本学科は、新物質や新素材の機能の設計や創製とそれらを製造するためのプロセス技術の開発など、多様な「ものづくり」を通して、科学技術の発展に貢献することをめざしています。研究対象は、分子、高分子、結晶質・非晶質固体(金属・セラミックス・ガラス・半導体など)とそれらを組み合わせて作る複合体など多岐にわたり、化合物や合成・反応といった化学知識を深めながら、物質・材料の構造や機能解析・機能評価に関する基礎物理学や生物学的な知識も習得します。2年次からは3つのコースに分属し、専門分野を探究。「もの」に関する科学技術を通じて21世紀の社会に貢献できる人材を育成します。

学びのスタイル

理工学研究科 化学生命工学専攻
博士課程前期課程 2017年3月修了
木村 淳吾

研究テーマ

鉄ナノパーティクルを用いたO-アリール化反応

レアメタルに代わりうる鉄ナノ粒子を触媒に使い、より少ないステップで、環境に優しい化学合成を。 レアメタルに代わりうる鉄ナノ粒子を触媒に使い、より少ないステップで、環境に優しい化学合成を。

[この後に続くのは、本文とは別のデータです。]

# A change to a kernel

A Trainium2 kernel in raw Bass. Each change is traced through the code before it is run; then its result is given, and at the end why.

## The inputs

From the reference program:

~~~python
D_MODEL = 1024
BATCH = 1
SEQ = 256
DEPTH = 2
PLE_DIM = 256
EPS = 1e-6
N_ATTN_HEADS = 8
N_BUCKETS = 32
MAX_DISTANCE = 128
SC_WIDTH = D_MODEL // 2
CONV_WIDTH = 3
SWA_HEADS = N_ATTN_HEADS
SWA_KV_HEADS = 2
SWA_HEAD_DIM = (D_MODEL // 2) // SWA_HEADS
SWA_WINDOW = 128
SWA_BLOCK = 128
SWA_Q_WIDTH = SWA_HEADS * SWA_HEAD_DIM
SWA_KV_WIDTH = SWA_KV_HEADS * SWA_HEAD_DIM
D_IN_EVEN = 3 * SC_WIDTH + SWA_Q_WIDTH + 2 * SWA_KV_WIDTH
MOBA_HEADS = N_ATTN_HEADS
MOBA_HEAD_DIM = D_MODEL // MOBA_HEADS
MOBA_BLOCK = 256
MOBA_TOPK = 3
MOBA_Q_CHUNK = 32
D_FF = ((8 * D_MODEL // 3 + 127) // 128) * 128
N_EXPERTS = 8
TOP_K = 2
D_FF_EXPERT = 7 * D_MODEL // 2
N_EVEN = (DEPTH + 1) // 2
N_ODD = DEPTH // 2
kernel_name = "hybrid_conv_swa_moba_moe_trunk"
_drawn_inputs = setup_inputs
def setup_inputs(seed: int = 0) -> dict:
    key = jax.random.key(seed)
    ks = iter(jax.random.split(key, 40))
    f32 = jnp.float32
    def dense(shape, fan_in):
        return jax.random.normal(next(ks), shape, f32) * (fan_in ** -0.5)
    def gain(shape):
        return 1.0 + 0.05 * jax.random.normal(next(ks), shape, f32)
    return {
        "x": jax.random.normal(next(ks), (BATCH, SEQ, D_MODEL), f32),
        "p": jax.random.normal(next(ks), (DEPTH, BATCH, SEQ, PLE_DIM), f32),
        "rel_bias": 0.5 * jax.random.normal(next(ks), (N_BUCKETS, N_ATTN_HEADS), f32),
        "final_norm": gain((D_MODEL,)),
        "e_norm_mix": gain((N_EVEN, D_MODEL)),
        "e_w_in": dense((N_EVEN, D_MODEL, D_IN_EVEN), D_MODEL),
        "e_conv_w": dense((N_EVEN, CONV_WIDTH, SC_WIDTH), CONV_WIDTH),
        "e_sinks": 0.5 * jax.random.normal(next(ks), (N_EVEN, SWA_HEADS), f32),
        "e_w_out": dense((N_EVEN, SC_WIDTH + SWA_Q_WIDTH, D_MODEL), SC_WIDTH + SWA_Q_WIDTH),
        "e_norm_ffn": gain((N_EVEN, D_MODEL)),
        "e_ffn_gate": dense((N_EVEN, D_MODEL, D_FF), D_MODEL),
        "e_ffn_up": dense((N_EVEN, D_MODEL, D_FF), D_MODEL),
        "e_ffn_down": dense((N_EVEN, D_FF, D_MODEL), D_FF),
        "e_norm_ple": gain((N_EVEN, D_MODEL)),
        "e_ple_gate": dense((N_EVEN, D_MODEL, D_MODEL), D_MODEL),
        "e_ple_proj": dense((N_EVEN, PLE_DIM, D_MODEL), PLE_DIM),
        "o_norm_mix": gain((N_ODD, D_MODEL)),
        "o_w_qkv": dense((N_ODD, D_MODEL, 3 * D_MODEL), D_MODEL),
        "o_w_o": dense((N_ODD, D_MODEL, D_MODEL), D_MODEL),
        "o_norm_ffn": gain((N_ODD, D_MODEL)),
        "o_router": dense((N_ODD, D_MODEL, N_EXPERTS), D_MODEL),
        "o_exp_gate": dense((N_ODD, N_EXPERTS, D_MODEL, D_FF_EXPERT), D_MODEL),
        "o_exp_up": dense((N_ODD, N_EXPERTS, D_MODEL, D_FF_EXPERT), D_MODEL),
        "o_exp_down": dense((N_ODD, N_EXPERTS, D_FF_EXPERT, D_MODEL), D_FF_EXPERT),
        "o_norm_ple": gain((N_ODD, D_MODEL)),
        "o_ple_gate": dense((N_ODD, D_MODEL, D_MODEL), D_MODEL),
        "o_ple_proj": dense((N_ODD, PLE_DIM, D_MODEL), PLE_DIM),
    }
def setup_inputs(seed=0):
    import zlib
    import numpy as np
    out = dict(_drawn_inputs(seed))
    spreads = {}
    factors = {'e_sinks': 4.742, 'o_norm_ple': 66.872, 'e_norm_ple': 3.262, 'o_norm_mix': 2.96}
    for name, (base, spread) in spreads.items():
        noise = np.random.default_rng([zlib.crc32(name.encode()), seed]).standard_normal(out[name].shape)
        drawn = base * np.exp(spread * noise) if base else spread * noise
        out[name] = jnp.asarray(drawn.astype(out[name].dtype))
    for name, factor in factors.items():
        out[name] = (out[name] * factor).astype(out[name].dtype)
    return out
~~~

大洞先生の授業を受けて、有機化学、なかでも化学反応を促す機能をもつ触媒への興味が高まりました。現在、産業界ではレアメタル(希少金属)が触媒としてよく使われていますが、もし安くて豊富な鉄が使えれば、歓迎されることでしょう。鉄が触媒として十分な活性を示すには、ナノサイズにして表面積を大きくする必要があります。私の研究では、作り出した鉄ナノ粒子を触媒として原料に加え、医薬品の有効成分などになりうるファインケミカルを合成。よりローコストで、副生成物が少なく、環境に優しく、少ないステップで合成が可能となるよう、触媒の性能を上げることが目標です。研究室ではもともと2種類の鉄ナノ粒子で実験していましたが、私が好奇心から複数の新種を作り出し、8種類に増やすことで、実験の選択肢を広げました。先生が新しい挑戦を応援してくださるので、のびのびと力を試せます。就職先は化学系メーカーです。ナノ粒子触媒を作る技術で培った経験を生かし、化学の力が社会に役立つように、意欲をもってトライしたいです。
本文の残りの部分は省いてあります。